Можно ли, между тем, сомневаться в том, что эту неутолимую жажду абсолютной свободы внесло в мир христианство? Ибо весь «ужас» христианства, если так можно выразиться, в том и заключается, что в нем нет ничего «умеренного», ничего направленного к «среднему человеку» с его «умеренными нуждами». Оно берет каждого и говорит: «Бог или диавол, небо или ад, но не серенькая середина». И потому, в конечном итоге, именно оно ответственно за ту страшную поляризацию авторитета и свободы, которая взрывает все время «мирную жизнь» людей. Да, христианство разрушило ту «меру», которой так сильна была древняя Греция: «Человек есть мера всех вещей»… Этой меры после Распятия, Воскресения и Пятидесятницы очень мало осталось в мире. Все всегда сдвигается со своего места, все всегда под вопросом, и ничто «умеренное» как-то не удается. Удается на время, а потом непременно рассыпается. Но не значит ли это, что сама эта диалектика авторитета и свободы, которую навязывают нам как единственно возможную, но которая все время оказывается невозможной, есть диалектика ложная? И нельзя ли попытаться в недрах Православия найти совсем другой подход к ней?
Надо сказать, что в течение долгого времени никакой «диалектики» авторитета и свободы в православном мире просто не было. До них православный Восток жил опытом, с одной стороны, авторитета и власти, не разбавленных никакими «конституционными» прибавками, власти всегда абсолютной и священной. С другой же стороны — опытом духовной свободы, которая, во избежание всякой коллизии с этим абсолютным и священным авторитетом, переводила себя как бы в другое измерение. Преподобный в пустыне свободен. Он просто вышел из тех рамок жизни, где авторитет и свобода сталкиваются и соотносятся. Никто уже не может поработить его, ибо для него — «жизнь Христос и смерть приобретение» (Флп. 1:21). Эта свобода обретаема была, таким образом, ценой простого выхода из истории, из всякой диалектики — даже диалектики церковной жизни. Это был уход в ту внутреннюю, духовную свободу, которой все равно никогда и никто нас не может лишить.
Но с крушением православных «теократий» западная диалектика авторитета и свободы постепенно начала проникать и в православное сознание и определять нашу жизнь. И некоторым, и даже многим, начинает казаться, что иначе и нельзя поставить этот вопрос. На наших глазах делаются попытки «демократизировать» Церковь. С одной стороны, неприкосновенной остается в ней вся структура священной власти, с другой же — возникают советы, комиссии, комитеты, которые каким-то образом знаменуют ограничение этой власти. Но все это движение, все эти попытки пока что отличаются неясностью. Мы как будто не нашли языка, категорий мысли, формул, чтобы выразить что-то очень важное и глубокое в опыте Церкви, и потому мы очень часто пытаемся выразить этот опыт в «западных» категориях авторитета и свободы: тут авторитет, а тут — свобода… Тут «Церковь во епископе», а тут «права» народа церковного… Но я уверен, что из неясности этой можно выйти только преодолением этой ложной «дихотомии», только прорвавшись к самой последней, подлинно христианской интуиции свободы.
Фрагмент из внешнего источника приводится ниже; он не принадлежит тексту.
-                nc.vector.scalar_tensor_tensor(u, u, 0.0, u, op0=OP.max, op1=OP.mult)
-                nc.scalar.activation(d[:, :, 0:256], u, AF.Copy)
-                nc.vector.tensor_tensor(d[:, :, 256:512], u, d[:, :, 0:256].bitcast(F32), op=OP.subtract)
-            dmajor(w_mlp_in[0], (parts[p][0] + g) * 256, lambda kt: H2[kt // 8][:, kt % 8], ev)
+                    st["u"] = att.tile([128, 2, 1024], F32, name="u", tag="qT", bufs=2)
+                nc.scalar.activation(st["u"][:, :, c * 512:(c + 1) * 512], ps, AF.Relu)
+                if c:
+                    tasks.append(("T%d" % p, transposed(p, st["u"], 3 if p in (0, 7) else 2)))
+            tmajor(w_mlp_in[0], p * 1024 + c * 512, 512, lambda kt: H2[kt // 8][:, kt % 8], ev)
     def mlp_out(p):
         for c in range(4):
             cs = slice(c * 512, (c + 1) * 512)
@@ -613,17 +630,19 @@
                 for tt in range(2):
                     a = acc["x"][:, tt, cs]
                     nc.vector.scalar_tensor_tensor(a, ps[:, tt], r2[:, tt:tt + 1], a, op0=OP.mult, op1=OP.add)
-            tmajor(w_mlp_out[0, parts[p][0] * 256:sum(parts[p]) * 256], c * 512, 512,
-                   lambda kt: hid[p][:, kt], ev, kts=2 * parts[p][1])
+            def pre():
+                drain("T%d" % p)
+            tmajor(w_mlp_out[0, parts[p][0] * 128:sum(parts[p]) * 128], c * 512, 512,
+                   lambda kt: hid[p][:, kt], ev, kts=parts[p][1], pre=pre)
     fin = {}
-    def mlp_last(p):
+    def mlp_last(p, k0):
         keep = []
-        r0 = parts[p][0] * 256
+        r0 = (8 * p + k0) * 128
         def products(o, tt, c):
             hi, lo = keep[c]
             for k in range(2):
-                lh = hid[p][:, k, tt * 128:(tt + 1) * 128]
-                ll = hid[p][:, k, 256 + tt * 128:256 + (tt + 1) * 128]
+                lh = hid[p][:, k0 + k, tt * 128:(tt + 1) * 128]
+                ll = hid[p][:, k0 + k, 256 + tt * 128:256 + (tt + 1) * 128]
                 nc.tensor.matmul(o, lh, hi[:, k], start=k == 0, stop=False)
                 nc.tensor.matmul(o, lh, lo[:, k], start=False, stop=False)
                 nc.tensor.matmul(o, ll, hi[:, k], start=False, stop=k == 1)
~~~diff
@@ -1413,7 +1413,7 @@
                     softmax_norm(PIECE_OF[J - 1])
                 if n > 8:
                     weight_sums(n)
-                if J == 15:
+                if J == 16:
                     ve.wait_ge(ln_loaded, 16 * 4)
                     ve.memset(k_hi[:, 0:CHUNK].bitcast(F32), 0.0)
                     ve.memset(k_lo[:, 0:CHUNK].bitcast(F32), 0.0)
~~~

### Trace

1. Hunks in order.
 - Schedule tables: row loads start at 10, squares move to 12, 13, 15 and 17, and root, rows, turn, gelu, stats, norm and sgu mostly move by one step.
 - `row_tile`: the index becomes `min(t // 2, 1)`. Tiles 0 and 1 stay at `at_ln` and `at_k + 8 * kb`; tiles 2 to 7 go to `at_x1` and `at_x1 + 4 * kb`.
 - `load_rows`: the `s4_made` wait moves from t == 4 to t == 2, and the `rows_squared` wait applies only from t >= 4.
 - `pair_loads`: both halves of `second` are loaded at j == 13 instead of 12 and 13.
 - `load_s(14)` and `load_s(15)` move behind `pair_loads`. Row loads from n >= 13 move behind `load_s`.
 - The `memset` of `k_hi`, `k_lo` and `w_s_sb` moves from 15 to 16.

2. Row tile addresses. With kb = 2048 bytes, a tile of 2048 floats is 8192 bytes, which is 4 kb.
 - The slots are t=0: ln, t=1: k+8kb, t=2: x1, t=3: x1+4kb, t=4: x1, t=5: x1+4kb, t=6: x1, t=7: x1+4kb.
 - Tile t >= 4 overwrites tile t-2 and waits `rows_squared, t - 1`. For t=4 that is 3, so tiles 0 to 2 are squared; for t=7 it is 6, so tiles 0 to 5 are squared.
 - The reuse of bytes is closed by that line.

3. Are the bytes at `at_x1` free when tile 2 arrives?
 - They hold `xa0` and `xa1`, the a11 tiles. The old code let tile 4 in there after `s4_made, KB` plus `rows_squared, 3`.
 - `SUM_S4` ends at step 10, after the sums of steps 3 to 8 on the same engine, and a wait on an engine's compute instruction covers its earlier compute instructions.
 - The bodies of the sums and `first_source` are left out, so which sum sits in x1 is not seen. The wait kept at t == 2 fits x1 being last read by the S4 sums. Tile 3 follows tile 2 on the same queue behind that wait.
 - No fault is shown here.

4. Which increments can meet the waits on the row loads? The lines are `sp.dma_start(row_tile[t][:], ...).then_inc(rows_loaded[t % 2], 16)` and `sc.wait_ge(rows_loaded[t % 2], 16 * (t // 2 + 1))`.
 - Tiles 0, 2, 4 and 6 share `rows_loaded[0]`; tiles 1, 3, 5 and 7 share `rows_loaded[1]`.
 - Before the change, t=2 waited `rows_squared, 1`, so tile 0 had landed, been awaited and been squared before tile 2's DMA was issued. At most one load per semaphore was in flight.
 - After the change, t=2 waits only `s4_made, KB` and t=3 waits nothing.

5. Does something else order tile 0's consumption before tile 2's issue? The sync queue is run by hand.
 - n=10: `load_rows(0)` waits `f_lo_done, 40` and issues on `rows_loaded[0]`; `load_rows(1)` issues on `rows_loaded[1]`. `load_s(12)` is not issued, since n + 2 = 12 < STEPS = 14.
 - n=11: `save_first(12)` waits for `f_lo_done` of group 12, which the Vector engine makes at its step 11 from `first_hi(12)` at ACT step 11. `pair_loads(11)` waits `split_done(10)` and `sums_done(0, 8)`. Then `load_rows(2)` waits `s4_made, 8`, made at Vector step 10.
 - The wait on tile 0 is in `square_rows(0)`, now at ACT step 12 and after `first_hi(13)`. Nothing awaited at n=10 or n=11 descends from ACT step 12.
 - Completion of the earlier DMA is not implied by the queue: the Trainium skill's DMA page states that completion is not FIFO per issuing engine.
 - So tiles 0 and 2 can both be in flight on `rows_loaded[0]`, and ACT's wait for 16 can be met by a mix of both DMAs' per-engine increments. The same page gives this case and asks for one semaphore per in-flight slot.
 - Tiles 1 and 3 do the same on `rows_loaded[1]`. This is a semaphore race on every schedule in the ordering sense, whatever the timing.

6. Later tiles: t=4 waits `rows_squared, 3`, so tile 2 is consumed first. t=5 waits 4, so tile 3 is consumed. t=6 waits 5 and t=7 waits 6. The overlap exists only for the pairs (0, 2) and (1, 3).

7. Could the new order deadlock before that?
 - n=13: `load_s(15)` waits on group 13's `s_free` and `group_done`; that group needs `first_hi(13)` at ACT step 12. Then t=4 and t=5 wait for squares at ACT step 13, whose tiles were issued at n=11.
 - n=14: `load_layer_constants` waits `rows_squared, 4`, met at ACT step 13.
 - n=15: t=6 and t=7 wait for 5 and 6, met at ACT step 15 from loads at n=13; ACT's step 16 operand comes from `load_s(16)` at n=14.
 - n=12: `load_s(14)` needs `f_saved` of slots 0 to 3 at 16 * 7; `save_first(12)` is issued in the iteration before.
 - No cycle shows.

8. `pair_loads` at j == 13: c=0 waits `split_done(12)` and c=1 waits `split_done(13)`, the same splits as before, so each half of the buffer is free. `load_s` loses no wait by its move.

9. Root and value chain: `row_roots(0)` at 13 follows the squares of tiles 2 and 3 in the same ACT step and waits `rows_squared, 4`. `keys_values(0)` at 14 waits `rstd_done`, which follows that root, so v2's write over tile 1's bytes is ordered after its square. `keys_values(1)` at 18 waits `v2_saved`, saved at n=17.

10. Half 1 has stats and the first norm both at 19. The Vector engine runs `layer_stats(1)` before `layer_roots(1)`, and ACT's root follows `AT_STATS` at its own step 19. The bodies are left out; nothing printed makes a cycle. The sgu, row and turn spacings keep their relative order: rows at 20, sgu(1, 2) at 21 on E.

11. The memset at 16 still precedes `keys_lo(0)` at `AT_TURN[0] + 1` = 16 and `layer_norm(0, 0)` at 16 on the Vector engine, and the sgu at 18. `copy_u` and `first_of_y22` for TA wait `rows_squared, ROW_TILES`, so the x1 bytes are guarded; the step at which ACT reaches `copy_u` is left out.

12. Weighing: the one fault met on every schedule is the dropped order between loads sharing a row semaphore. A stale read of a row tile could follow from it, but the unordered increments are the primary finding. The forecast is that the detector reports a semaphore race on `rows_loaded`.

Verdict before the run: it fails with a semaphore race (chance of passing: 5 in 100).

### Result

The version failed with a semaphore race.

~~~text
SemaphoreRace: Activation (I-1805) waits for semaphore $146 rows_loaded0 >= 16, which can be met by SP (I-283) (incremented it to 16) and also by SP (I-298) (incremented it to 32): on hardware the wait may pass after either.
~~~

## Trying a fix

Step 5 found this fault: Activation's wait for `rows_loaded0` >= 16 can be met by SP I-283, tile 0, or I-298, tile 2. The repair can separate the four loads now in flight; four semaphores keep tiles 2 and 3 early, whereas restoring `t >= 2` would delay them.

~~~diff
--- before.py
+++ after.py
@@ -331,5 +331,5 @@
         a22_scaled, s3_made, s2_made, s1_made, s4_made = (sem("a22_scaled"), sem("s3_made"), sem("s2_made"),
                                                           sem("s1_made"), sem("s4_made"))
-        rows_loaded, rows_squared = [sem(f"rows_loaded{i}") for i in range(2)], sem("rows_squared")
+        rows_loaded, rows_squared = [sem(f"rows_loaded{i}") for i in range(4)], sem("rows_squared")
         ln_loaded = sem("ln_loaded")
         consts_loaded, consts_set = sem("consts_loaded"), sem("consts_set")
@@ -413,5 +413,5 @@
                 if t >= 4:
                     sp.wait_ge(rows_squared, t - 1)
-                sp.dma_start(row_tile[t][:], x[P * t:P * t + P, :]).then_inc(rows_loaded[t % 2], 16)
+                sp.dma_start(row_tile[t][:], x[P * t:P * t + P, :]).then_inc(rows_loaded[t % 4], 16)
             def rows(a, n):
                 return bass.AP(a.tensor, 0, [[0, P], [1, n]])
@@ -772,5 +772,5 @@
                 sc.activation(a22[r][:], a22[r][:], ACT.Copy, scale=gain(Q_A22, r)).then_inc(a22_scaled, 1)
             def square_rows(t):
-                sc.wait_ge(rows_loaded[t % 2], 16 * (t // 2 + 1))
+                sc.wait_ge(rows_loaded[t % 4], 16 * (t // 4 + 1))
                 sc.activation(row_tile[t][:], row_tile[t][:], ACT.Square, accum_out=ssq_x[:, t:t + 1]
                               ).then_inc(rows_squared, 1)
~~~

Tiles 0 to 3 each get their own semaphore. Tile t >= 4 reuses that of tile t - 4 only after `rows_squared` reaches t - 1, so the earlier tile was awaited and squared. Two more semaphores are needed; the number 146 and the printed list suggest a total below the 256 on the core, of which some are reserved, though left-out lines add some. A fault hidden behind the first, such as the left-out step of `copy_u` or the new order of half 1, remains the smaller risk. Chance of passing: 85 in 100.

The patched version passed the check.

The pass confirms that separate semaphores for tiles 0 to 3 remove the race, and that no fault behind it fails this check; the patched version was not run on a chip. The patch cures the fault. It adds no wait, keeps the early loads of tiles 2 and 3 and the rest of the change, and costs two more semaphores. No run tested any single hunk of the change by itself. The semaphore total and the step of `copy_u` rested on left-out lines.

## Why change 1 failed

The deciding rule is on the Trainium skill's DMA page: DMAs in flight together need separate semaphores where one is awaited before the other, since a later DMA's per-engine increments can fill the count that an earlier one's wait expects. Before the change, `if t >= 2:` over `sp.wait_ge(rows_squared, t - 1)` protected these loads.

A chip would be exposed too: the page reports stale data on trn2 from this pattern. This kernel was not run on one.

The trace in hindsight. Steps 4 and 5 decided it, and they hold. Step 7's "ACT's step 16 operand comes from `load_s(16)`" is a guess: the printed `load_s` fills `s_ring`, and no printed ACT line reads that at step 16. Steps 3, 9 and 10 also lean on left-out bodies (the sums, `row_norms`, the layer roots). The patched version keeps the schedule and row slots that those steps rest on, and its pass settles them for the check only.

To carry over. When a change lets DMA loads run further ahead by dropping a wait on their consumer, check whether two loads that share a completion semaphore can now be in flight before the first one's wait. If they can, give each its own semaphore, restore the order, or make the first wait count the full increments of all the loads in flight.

Эту положительную часть моего доклада уместно начать со знаменитых слов Хомякова: «Церковь не авторитет, как не авторитет Бог, не авторитет Христос, ибо авторитет есть нечто для нас внешнее. Не авторитет, говорю я, а истина…»[2]. Церковь, иными словами, — и в этом подлинно гениальное прозрение Хомякова — не комбинация авторитета и свободы, по «образцу мира сего», не свобода, ограниченная авторитетом, и не авторитет, допускающий свободу. Что же есть Церковь? Вот апостол Павел — он называет себя в своих посланиях «рабом Иисуса Христа». Но этот раб не устает как о самом важном и драгоценном в своей проповеди возвещать о свободе: «Стойте в свободе, которую даровал нам Христос». Свободный раб. Не освобожденный, то есть переставший быть рабом, а поработивший себя до такой степени, что стал свободным! Что это значит? Какое отношение имеет эта свобода к той, которая состоит в отрицании и уничтожении «авторитета» и заканчивается, хотя бы потенциально, самоуничтожением?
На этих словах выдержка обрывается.